After the MoMA, his budget was down to a careful choice from both our standpoints: his was plenty of wine for later with Halal street food or a modest sit-down dinner, and mine was another stint as a hussy or a courted lady at dinner. I chose dinner.
In a midpriced wine bar with enough bread to stuff us down to a few small plates as meals, I told him the truths I journaled every day now: I miss my Midwest version of “the country,” I’d love to have in-laws because I am without parents or siblings, I want to reconnect with my father’s family. I found Raymond, too, missed his family, in a village called Positano, on hills by the sea. He missed goat’s milk and real cheese. And he had a daughter back in his native land. Ghita was going into her teens now. He spoke to Ghita every few weeks, mailed her American clothes and snacks, and visited once a year.
“Sounds like a good relationship,” I told him when I had had enough of gazing admiringly at all his Facebook photo albums. “We have more in common than I thought. I have a daughter far away too.”
He peered at me.
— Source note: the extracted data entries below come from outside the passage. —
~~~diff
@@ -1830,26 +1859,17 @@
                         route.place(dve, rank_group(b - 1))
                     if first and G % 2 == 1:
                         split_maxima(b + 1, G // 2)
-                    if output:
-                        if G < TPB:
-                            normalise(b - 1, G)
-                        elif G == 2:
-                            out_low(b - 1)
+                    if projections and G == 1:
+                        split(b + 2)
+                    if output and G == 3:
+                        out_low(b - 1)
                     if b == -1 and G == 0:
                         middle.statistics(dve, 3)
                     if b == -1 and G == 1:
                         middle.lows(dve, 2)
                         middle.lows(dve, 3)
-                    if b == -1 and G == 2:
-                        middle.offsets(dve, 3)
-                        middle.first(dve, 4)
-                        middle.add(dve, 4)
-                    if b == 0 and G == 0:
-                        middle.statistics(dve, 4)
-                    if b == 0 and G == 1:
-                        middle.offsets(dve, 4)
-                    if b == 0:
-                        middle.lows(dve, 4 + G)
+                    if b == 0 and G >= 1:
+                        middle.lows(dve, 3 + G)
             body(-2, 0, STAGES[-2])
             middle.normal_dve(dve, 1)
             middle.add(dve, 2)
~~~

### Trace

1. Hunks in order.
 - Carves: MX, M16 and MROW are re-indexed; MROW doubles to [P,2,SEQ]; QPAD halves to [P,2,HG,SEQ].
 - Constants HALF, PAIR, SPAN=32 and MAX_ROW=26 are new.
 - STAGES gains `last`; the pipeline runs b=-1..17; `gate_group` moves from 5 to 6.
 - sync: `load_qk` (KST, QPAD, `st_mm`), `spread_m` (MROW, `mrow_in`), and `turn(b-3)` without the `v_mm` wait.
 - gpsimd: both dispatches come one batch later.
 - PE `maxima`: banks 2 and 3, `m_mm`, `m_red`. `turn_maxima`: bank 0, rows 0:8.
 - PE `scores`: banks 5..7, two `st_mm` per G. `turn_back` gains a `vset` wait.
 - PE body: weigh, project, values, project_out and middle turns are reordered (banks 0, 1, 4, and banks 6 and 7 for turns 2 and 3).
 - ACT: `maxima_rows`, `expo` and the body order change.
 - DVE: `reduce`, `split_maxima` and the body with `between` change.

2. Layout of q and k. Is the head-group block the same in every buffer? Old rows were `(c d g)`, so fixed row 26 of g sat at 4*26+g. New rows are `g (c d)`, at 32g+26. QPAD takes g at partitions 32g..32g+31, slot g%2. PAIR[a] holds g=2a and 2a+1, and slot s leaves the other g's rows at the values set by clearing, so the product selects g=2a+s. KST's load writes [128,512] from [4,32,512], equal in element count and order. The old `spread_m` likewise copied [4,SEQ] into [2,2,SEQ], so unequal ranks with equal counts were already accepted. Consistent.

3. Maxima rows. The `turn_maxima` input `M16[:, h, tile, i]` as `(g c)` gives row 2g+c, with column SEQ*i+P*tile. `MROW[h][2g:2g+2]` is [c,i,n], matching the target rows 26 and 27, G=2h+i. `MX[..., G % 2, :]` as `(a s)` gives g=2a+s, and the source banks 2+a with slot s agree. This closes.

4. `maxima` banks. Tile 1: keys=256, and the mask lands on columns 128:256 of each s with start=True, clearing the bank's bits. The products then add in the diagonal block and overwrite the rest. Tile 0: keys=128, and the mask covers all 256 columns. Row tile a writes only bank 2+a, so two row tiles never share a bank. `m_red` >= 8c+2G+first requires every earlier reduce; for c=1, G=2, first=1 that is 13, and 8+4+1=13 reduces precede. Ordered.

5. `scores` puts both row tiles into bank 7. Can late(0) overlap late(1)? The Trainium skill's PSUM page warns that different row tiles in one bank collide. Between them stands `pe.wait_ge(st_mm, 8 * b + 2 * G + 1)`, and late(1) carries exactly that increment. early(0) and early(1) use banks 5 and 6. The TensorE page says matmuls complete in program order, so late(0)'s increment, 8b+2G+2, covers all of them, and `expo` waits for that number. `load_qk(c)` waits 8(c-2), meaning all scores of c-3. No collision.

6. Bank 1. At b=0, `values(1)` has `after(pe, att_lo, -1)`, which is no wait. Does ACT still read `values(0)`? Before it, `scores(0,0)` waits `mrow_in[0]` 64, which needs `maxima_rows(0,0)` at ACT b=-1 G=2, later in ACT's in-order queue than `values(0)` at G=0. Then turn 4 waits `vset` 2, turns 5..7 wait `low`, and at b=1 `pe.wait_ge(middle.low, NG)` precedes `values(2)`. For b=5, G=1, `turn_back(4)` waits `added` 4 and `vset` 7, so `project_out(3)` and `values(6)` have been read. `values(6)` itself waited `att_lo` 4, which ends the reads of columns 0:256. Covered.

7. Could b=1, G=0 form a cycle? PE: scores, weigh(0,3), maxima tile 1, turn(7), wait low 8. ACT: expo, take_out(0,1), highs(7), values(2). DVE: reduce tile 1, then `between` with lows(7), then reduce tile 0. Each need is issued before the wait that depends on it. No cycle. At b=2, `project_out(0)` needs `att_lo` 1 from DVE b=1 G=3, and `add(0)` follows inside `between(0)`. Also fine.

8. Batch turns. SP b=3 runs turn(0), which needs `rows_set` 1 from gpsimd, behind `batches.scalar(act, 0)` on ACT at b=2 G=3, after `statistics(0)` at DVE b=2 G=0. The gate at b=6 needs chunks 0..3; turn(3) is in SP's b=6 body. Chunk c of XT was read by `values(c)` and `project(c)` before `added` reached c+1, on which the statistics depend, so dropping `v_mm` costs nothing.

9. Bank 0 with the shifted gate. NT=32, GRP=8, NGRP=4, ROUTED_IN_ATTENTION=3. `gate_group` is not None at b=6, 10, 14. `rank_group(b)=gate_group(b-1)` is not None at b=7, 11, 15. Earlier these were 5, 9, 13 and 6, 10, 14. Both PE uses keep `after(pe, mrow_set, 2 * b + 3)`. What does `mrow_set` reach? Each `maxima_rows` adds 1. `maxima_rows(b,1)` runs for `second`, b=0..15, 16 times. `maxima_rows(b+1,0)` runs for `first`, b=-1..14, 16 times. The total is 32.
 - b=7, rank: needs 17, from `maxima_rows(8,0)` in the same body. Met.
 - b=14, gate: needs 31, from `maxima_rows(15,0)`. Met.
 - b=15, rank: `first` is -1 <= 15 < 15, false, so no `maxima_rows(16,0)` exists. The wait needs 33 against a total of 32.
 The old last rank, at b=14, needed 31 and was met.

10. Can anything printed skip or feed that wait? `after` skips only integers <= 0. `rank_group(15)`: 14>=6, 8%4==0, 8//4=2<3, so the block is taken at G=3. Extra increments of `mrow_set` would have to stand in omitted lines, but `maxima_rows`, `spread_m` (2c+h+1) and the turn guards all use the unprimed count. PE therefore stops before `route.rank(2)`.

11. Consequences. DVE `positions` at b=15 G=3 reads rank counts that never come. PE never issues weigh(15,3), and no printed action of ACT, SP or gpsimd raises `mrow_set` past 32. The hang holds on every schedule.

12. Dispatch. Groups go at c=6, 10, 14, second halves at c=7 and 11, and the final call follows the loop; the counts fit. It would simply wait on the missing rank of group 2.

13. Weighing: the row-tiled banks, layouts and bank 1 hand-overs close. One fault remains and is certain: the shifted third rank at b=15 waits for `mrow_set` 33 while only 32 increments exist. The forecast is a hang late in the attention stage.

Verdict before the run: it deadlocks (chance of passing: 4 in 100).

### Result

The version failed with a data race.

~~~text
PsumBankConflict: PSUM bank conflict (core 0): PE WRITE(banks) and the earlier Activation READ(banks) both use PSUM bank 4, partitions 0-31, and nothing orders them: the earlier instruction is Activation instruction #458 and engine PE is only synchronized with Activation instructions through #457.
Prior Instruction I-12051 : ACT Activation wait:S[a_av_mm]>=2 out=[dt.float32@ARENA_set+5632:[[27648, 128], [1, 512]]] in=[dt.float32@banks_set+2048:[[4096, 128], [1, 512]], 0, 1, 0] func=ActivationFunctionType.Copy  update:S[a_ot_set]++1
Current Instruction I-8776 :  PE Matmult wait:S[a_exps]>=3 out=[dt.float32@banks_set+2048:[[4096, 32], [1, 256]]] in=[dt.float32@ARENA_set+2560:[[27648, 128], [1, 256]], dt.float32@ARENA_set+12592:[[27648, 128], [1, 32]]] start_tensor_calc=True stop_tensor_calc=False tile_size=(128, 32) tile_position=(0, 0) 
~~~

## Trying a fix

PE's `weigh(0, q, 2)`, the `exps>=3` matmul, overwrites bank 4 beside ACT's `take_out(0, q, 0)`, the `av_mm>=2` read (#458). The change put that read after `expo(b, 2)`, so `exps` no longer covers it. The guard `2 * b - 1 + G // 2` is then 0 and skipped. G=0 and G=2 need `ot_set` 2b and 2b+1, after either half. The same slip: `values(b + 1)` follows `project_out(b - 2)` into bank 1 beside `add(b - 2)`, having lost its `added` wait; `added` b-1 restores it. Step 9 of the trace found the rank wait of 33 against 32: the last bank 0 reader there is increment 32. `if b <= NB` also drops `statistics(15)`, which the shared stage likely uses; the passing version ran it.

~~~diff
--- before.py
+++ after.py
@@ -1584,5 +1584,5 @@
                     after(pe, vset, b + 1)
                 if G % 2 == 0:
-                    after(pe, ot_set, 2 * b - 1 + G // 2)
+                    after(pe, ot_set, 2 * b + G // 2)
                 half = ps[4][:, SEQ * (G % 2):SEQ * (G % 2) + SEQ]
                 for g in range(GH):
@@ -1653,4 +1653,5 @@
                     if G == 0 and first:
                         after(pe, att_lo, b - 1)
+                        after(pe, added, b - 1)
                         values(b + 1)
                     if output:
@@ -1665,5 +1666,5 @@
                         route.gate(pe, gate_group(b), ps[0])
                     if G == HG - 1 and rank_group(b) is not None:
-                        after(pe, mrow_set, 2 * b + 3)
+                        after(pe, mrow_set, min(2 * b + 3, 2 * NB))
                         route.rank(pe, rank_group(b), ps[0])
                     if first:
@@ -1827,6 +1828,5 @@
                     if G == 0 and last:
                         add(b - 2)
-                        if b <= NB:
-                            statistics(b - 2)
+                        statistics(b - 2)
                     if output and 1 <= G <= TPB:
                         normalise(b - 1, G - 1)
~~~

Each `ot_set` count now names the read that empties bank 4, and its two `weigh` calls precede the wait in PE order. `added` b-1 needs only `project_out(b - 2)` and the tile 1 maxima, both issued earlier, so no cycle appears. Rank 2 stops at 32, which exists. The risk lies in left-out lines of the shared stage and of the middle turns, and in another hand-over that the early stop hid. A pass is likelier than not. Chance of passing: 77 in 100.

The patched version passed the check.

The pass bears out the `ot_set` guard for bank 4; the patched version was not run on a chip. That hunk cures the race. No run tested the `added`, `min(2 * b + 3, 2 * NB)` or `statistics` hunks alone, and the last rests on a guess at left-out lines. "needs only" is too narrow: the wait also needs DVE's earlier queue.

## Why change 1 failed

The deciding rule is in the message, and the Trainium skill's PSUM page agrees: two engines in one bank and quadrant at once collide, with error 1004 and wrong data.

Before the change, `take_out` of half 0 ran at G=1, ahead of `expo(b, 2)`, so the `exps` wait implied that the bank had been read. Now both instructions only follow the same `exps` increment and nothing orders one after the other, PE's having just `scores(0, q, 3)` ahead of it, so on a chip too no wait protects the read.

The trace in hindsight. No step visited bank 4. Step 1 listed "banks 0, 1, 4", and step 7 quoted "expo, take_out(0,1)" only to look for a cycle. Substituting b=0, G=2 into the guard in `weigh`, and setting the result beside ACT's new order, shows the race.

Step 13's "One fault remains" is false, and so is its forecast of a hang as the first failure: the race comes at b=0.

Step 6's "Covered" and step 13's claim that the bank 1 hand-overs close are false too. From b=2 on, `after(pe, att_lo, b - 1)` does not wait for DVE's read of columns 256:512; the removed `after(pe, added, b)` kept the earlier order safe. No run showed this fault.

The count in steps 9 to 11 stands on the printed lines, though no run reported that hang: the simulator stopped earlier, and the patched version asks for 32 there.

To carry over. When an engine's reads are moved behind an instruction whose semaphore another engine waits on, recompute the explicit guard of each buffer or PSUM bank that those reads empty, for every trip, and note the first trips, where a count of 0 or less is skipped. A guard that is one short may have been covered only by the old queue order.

It was so much more different for a man than a woman. Certainly he calculated my higher price in seconds.
“Don’t panic. She’s in Africa. Fatu. About ten now. I sponsor her for a charity.”
I put more olive paste and Brie on bread to pop into his mouth. He held up a spoonful of lemon mousse for me. It was almost ten o’clock, but he ordered a coffee.
“You’re trying to have me on the train late,” I laughed.
“I’ll put you in a cab. Or, I come up with you, if your boyfriend doesn’t mind.”
My attachment to Raymond was not just a lovemaking naturally smooth and without intention or force on my part,
without motive or gratitude or undue shame. He was the most current projector into who Summer really was, a woman outside of my elements and obligations. Her own sparkle and muse, however poorly discerning at times. He showed me how she resolved going along, rather than leading the way as I thought she always did. He was kind to me. I could not mislead him.
“Well, there’s no ‘boyfriend’ anymore,” I explained.
His face showed me he thought the song could be about him.
I explained more: “There’s no ‘he’ because I want some ‘me’ time right now. It’s been a pretty tough year. But, having a friend like you is more a solution than a problem.”
“We can’t be friends if I can’t find you,” he said. “You disappear more than any woman I ever know.”
“Well, there’s an explanation for it. Maybe I’ll tell you one day.”
Raymond and I parted with a stronger tie to each other. I couldn’t see being out of contact with him again for nearly two months. He was a decent man. At this more adult level of things, the necessity to take stock led me home all by myself. Raymond paid our bill. We waited for his M and my D at Rockefeller Center. We decided our next date could be the New York City Marathon the first week of November; he had a friend in the race.
Riding uptown, I napped and dreamt of what could be my first trip to Italy—landing in Rome, renting a car to drive through hills by the sea with a stop at a hidden inn along the way, and meeting a real family complete with a teenaged stepdaughter: mothered by another woman but abruptly best-friended by me. It was just a thought.